Problem details: Each record below is to be output with no change at all.

Source data:
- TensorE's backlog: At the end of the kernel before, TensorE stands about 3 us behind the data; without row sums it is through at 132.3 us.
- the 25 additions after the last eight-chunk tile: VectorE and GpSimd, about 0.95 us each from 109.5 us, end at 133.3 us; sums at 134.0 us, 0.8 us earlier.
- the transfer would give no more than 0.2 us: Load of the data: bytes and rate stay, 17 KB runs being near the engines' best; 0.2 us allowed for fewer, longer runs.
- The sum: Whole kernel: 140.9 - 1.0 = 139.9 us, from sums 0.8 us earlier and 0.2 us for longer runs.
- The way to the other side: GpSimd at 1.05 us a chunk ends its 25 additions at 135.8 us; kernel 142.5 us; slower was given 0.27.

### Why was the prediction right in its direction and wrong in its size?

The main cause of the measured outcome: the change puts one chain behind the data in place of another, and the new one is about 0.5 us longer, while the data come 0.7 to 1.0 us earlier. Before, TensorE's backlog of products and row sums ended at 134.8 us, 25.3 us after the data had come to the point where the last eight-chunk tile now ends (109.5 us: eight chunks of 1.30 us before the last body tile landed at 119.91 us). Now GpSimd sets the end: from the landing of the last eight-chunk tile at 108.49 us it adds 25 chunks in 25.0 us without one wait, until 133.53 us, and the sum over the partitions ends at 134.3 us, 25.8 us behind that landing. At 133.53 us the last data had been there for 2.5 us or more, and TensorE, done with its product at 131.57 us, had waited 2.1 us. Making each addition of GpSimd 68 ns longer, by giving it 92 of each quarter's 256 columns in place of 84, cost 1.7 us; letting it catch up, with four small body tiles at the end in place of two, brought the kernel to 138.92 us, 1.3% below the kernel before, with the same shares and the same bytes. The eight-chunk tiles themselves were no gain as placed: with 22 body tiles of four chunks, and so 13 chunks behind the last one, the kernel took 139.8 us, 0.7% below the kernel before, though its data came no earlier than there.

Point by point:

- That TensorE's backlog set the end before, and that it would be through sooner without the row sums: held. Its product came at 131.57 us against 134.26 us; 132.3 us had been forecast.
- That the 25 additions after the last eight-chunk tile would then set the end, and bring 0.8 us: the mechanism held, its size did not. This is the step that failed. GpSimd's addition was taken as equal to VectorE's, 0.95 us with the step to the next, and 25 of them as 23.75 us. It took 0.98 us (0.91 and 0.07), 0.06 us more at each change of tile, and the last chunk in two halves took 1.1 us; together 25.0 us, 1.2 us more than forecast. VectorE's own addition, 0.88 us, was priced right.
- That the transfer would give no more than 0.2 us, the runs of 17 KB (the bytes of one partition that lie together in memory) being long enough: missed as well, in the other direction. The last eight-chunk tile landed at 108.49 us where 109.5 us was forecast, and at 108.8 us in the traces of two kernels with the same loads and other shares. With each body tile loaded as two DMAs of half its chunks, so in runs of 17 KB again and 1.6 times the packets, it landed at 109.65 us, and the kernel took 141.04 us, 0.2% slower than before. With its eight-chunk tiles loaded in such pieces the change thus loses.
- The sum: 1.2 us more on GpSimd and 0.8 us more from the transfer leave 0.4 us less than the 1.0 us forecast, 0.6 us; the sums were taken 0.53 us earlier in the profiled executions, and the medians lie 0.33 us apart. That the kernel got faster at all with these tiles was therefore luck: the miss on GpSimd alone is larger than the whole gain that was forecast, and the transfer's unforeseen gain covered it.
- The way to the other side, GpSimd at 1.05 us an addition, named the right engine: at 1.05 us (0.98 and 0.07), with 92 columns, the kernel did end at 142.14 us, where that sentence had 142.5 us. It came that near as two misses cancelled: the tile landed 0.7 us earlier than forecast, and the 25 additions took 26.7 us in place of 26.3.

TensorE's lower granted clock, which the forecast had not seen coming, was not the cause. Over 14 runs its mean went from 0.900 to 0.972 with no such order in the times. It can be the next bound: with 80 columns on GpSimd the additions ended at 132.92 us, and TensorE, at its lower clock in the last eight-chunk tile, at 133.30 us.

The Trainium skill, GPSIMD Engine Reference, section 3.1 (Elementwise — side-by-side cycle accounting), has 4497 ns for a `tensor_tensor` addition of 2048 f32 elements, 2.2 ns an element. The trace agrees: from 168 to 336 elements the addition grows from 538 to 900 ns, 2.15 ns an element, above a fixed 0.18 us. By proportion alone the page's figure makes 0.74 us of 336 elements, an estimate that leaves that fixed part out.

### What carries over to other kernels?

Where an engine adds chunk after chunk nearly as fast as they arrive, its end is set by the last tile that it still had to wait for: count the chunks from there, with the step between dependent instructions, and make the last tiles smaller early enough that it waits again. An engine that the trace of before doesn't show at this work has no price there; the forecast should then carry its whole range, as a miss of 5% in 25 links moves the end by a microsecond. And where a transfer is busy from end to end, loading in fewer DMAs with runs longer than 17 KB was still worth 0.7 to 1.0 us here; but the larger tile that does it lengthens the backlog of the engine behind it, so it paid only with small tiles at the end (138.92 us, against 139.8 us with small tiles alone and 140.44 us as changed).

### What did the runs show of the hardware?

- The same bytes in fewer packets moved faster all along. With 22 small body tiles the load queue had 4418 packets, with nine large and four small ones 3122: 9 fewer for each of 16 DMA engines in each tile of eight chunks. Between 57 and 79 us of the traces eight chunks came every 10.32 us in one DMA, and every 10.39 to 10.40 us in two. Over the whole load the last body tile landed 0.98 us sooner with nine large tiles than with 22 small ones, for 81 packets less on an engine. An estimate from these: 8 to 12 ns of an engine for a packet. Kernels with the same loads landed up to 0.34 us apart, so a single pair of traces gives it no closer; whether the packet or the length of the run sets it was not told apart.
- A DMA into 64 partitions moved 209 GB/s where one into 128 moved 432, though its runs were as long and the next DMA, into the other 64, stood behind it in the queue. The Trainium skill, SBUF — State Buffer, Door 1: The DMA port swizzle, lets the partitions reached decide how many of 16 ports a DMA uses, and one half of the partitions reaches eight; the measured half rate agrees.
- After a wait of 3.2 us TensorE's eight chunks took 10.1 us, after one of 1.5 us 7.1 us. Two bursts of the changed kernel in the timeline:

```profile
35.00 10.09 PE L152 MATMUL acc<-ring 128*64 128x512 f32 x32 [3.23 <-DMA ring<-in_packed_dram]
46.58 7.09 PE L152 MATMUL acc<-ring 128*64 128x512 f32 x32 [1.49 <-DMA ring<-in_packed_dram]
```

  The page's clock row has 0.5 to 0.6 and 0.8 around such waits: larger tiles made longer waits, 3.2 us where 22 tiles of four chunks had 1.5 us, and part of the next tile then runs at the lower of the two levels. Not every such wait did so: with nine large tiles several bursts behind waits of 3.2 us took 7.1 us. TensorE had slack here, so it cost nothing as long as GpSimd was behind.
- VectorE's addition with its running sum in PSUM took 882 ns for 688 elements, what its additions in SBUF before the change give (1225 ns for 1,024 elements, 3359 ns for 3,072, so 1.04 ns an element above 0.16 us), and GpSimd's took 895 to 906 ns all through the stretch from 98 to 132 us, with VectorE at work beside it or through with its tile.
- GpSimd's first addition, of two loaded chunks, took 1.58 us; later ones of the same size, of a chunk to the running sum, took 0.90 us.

Written response:
- TensorE's backlog: At the end of the kernel before, TensorE stands about 3 us behind the data; without row sums it is through at 132.3 us.
- the 25 additions after the last eight-chunk tile: VectorE and GpSimd, about 0.95 us each from 109.5 us, end at 133.3 us; sums at 134.0 us, 0.8 us earlier.
- the transfer would give no more than 0.2 us: Load of the data: bytes and rate stay, 17 KB runs being near the engines' best; 0.2 us allowed for fewer, longer runs.
- The sum: Whole kernel: 140.9 - 1.0 = 139.9 us, from sums 0.8 us earlier and 0.2 us for longer runs.
- The way to the other side: GpSimd at 1.05 us a chunk ends its 25 additions at 135.8 us; kernel 142.5 us; slower was given 0.27.

### Why was the prediction right in its direction and wrong in its size?

The main cause of the measured outcome: the change puts one chain behind the data in place of another, and the new one is about 0.5 us longer, while the data come 0.7 to 1.0 us earlier. Before, TensorE's backlog of products and row sums ended at 134.8 us, 25.3 us after the data had come to the point where the last eight-chunk tile now ends (109.5 us: eight chunks of 1.30 us before the last body tile landed at 119.91 us). Now GpSimd sets the end: from the landing of the last eight-chunk tile at 108.49 us it adds 25 chunks in 25.0 us without one wait, until 133.53 us, and the sum over the partitions ends at 134.3 us, 25.8 us behind that landing. At 133.53 us the last data had been there for 2.5 us or more, and TensorE, done with its product at 131.57 us, had waited 2.1 us. Making each addition of GpSimd 68 ns longer, by giving it 92 of each quarter's 256 columns in place of 84, cost 1.7 us; letting it catch up, with four small body tiles at the end in place of two, brought the kernel to 138.92 us, 1.3% below the kernel before, with the same shares and the same bytes. The eight-chunk tiles themselves were no gain as placed: with 22 body tiles of four chunks, and so 13 chunks behind the last one, the kernel took 139.8 us, 0.7% below the kernel before, though its data came no earlier than there.

Point by point:

- That TensorE's backlog set the end before, and that it would be through sooner without the row sums: held. Its product came at 131.57 us against 134.26 us; 132.3 us had been forecast.
- That the 25 additions after the last eight-chunk tile would then set the end, and bring 0.8 us: the mechanism held, its size did not. This is the step that failed. GpSimd's addition was taken as equal to VectorE's, 0.95 us with the step to the next, and 25 of them as 23.75 us. It took 0.98 us (0.91 and 0.07), 0.06 us more at each change of tile, and the last chunk in two halves took 1.1 us; together 25.0 us, 1.2 us more than forecast. VectorE's own addition, 0.88 us, was priced right.
- That the transfer would give no more than 0.2 us, the runs of 17 KB (the bytes of one partition that lie together in memory) being long enough: missed as well, in the other direction. The last eight-chunk tile landed at 108.49 us where 109.5 us was forecast, and at 108.8 us in the traces of two kernels with the same loads and other shares. With each body tile loaded as two DMAs of half its chunks, so in runs of 17 KB again and 1.6 times the packets, it landed at 109.65 us, and the kernel took 141.04 us, 0.2% slower than before. With its eight-chunk tiles loaded in such pieces the change thus loses.
- The sum: 1.2 us more on GpSimd and 0.8 us more from the transfer leave 0.4 us less than the 1.0 us forecast, 0.6 us; the sums were taken 0.53 us earlier in the profiled executions, and the medians lie 0.33 us apart. That the kernel got faster at all with these tiles was therefore luck: the miss on GpSimd alone is larger than the whole gain that was forecast, and the transfer's unforeseen gain covered it.
- The way to the other side, GpSimd at 1.05 us an addition, named the right engine: at 1.05 us (0.98 and 0.07), with 92 columns, the kernel did end at 142.14 us, where that sentence had 142.5 us. It came that near as two misses cancelled: the tile landed 0.7 us earlier than forecast, and the 25 additions took 26.7 us in place of 26.3.

TensorE's lower granted clock, which the forecast had not seen coming, was not the cause. Over 14 runs its mean went from 0.900 to 0.972 with no such order in the times. It can be the next bound: with 80 columns on GpSimd the additions ended at 132.92 us, and TensorE, at its lower clock in the last eight-chunk tile, at 133.30 us.

The Trainium skill, GPSIMD Engine Reference, section 3.1 (Elementwise — side-by-side cycle accounting), has 4497 ns for a `tensor_tensor` addition of 2048 f32 elements, 2.2 ns an element. The trace agrees: from 168 to 336 elements the addition grows from 538 to 900 ns, 2.15 ns an element, above a fixed 0.18 us. By proportion alone the page's figure makes 0.74 us of 336 elements, an estimate that leaves that fixed part out.

### What carries over to other kernels?

Where an engine adds chunk after chunk nearly as fast as they arrive, its end is set by the last tile that it still had to wait for: count the chunks from there, with the step between dependent instructions, and make the last tiles smaller early enough that it waits again. An engine that the trace of before doesn't show at this work has no price there; the forecast should then carry its whole range, as a miss of 5% in 25 links moves the end by a microsecond. And where a transfer is busy from end to end, loading in fewer DMAs with runs longer than 17 KB was still worth 0.7 to 1.0 us here; but the larger tile that does it lengthens the backlog of the engine behind it, so it paid only with small tiles at the end (138.92 us, against 139.8 us with small tiles alone and 140.44 us as changed).

### What did the runs show of the hardware?

- The same bytes in fewer packets moved faster all along. With 22 small body tiles the load queue had 4418 packets, with nine large and four small ones 3122: 9 fewer for each of 16 DMA engines in each tile of eight chunks. Between 57 and 79 us of the traces eight chunks came every 10.32 us in one DMA, and every 10.39 to 10.40 us in two. Over the whole load the last body tile landed 0.98 us sooner with nine large tiles than with 22 small ones, for 81 packets less on an engine. An estimate from these: 8 to 12 ns of an engine for a packet. Kernels with the same loads landed up to 0.34 us apart, so a single pair of traces gives it no closer; whether the packet or the length of the run sets it was not told apart.
- A DMA into 64 partitions moved 209 GB/s where one into 128 moved 432, though its runs were as long and the next DMA, into the other 64, stood behind it in the queue. The Trainium skill, SBUF — State Buffer, Door 1: The DMA port swizzle, lets the partitions reached decide how many of 16 ports a DMA uses, and one half of the partitions reaches eight; the measured half rate agrees.
- After a wait of 3.2 us TensorE's eight chunks took 10.1 us, after one of 1.5 us 7.1 us. Two bursts of the changed kernel in the timeline:

```profile
35.00 10.09 PE L152 MATMUL acc<-ring 128*64 128x512 f32 x32 [3.23 <-DMA ring<-in_packed_dram]
46.58 7.09 PE L152 MATMUL acc<-ring 128*64 128x512 f32 x32 [1.49 <-DMA ring<-in_packed_dram]
```

  The page's clock row has 0.5 to 0.6 and 0.8 around such waits: larger tiles made longer waits, 3.2 us where 22 tiles of four chunks had 1.5 us, and part of the next tile then runs at the lower of the two levels. Not every such wait did so: with nine large tiles several bursts behind waits of 3.2 us took 7.1 us. TensorE had slack here, so it cost nothing as long as GpSimd was behind.
- VectorE's addition with its running sum in PSUM took 882 ns for 688 elements, what its additions in SBUF before the change give (1225 ns for 1,024 elements, 3359 ns for 3,072, so 1.04 ns an element above 0.16 us), and GpSimd's took 895 to 906 ns all through the stretch from 98 to 132 us, with VectorE at work beside it or through with its tile.
- GpSimd's first addition, of two loaded chunks, took 1.58 us; later ones of the same size, of a chunk to the running sum, took 0.90 us.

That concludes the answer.